Be it about having credits for previous coursework transferred at the beginning of one’s studies at the mdw, or receiving one’s academic degree at the end: all students, sooner or later, come into contact with the mdw’s director of studies. Since March of 2019, this post has been occupied by Ester Tomasi-Fumics, who pursues a broad spectrum of activities in this function. And in speaking with this energetic legal expert, who’s worked at the mdw since 2003, it quickly becomes clear: the wide-ranging responsibilities of the director of studies couldn’t be in better hands. Tomasi-Fumics also continues to be responsible for matters of curriculum development and legal aspects of studies at the Vice Rectorate for Academic Affairs and Young Artists‘ Promotion, an area in which she’s gathered extensive experience that is now proving useful in her new position.
It’s with infectious enthusiasm that Tomasi-Fumics sketches out her history at the mdw: in her initial job as a legal expert working for the Office of the Dean of Instrumental Studies, she got to know the area of curriculum development—“which is the area of my work that’s closest to my heart”. Beginning in 2004, she also took on responsibility for legal aspects of studies at the mdw—and “even so, I got bored,” recalls Tomasi-Fumics with a smile. So she then accepted an invitation to go abroad and work for the European Association of Conservatoires (AEC) in Utrecht, which was busy implementing the Bologna Process at universities of music. In doing so, Tomasi-Fumics became acquainted with a number of central questions and problems that places of university-level music education in various countries are currently facing: “How to position oneself as an institution? Where are music in general and training for classical music in particular headed? The high standards that apply in classical music are rising ever-higher. And the work itself is changing, calling for new skills that current training programmes don’t cover.”
To this day, she continues to benefit from her international contacts and experiences, says Tomasi-Fumics, who eventually returned to the mdw “with an urge to tackle things head-on”. Having drawn strength and conviction from her impressions of other European institutions, she began devoting herself more and more to curriculum development and advising: “And it was suddenly no longer boring—in fact, I always wanted to devote more time to it than I had.”

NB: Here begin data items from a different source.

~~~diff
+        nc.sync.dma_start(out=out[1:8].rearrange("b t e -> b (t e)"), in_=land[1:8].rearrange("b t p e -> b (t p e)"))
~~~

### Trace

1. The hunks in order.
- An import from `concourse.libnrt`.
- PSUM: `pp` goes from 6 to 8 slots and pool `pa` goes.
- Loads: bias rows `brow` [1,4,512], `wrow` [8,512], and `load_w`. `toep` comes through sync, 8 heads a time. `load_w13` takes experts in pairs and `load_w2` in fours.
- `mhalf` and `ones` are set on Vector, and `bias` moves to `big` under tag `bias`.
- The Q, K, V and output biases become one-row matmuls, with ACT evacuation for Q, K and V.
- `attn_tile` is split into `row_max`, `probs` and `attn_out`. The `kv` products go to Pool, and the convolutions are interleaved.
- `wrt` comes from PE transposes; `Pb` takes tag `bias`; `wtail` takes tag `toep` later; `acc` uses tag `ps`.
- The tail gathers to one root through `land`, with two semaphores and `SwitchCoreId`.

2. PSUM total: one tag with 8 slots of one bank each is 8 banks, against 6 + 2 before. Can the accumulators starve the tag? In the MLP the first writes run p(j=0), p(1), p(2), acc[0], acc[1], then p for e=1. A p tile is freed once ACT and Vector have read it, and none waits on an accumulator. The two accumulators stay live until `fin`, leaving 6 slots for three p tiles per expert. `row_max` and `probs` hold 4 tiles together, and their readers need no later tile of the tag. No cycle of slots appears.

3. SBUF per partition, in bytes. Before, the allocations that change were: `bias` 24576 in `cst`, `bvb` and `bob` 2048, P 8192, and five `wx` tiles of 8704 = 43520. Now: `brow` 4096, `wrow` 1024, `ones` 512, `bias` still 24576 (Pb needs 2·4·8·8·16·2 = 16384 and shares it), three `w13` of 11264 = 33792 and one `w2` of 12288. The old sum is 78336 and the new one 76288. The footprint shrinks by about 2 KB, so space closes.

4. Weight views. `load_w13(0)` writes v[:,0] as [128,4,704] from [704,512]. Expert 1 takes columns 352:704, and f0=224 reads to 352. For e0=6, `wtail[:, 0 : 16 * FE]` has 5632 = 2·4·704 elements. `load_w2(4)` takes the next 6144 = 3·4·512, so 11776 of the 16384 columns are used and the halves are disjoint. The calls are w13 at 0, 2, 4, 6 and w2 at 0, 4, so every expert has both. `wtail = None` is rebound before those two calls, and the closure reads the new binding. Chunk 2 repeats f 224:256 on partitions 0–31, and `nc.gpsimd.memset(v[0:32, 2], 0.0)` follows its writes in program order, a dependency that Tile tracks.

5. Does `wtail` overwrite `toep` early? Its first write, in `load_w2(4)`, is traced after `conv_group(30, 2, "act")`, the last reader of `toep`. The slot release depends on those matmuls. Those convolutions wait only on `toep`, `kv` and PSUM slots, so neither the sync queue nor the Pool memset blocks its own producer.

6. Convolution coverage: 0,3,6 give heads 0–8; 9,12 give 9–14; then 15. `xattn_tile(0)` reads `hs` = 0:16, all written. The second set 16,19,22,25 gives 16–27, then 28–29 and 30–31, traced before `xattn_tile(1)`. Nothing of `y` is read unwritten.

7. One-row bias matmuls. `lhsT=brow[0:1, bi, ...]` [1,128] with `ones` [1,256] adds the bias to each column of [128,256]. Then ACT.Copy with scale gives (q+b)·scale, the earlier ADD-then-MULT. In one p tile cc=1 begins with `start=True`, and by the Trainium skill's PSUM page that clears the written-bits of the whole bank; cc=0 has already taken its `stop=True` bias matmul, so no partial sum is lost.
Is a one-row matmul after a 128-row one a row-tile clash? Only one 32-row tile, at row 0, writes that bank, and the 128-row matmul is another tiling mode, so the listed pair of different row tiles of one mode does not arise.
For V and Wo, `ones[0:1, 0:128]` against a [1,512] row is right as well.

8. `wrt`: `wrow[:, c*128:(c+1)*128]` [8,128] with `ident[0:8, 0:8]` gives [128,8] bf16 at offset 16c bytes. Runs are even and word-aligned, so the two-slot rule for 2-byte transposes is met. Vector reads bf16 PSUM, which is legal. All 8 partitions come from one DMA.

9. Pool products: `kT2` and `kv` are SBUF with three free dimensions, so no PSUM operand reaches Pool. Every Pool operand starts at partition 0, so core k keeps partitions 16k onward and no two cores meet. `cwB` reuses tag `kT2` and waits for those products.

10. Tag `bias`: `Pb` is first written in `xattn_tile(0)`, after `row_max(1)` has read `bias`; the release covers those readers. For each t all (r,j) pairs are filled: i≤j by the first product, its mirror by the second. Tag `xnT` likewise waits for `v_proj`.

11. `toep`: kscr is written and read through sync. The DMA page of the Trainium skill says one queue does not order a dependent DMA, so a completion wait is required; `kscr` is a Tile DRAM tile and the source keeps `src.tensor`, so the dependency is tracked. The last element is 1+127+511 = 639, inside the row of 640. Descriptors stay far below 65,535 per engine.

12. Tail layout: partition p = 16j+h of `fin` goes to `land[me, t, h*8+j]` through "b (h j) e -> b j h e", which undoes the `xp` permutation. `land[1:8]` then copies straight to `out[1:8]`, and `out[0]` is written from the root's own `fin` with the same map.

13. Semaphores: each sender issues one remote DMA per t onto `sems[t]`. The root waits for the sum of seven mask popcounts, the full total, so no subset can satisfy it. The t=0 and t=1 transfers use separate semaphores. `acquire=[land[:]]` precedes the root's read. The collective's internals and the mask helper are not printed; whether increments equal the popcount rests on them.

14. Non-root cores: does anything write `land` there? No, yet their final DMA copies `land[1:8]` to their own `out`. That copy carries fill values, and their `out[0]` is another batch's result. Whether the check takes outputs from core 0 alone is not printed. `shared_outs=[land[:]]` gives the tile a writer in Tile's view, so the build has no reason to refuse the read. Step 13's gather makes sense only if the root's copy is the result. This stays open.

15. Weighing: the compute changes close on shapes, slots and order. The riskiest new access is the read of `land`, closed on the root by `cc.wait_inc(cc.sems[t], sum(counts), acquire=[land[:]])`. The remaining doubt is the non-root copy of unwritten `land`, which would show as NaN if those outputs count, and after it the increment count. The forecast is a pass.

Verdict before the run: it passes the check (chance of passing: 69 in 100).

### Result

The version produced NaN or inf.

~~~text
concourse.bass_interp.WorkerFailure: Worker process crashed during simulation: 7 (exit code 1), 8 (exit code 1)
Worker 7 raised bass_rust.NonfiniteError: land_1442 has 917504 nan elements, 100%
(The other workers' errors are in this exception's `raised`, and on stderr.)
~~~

Director of Studies Tomasi-Fumics and her office are responsible not just for credit transfer and the recognition of qualifications, but also for leave approvals, academic degrees, individual courses of study, and sometimes for invalidating exam scores. Particularly when it comes to interpreting the laws that govern academic studies, arts universities enjoy numerous individual exceptions that, nonetheless, need to be formally defined. Tomasi-Fumics lists a few of these: “At the mdw-, we have lots of commission-evaluated exams, which are more the exception at other universities; we also design our curricula differently, and our entire situation is really a thing unto itself. The instruction we offer is highly interactive and provided individually or in small groups. So there’s lots of teaching going on, along with a battle for the students’ time because we can’t have them being absent, neither in individual lessons nor in orchestra rehearsals—both are important. These are problems that other universities, with their lectures and overfilled lecture halls, don’t really have.”
The major challenges to which Tomasi-Fumics is looking forward as she begins her term in office include working on exam culture. “Our processes are highly individual, so it’s difficult to lay down and monitor clearly defined standards. Amidst all the established exam traditions, however, it’s necessary—no matter how tough it may be—to make sure that everything can be relied upon to run according to procedures that are clearly defined.”
Her work, placed entirely in the service of artistic creativity and education, remains interesting: “I’m there for the film people to the same extent that I’m responsible for church music—even though these two fields could hardly be more different! And it would be impossible for a solitary director of studies to cover everything on their own. It’s only working together with my deputy Stefan Schön and the rest of my office that all this can be done. So I’m very glad that I’ve got such great people on my team.” Ester Tomasi-Fumics views her own responsibility as being that of developing and building, “but after that, things have to run on their own—so it has to be possible for other people to take up the reins.”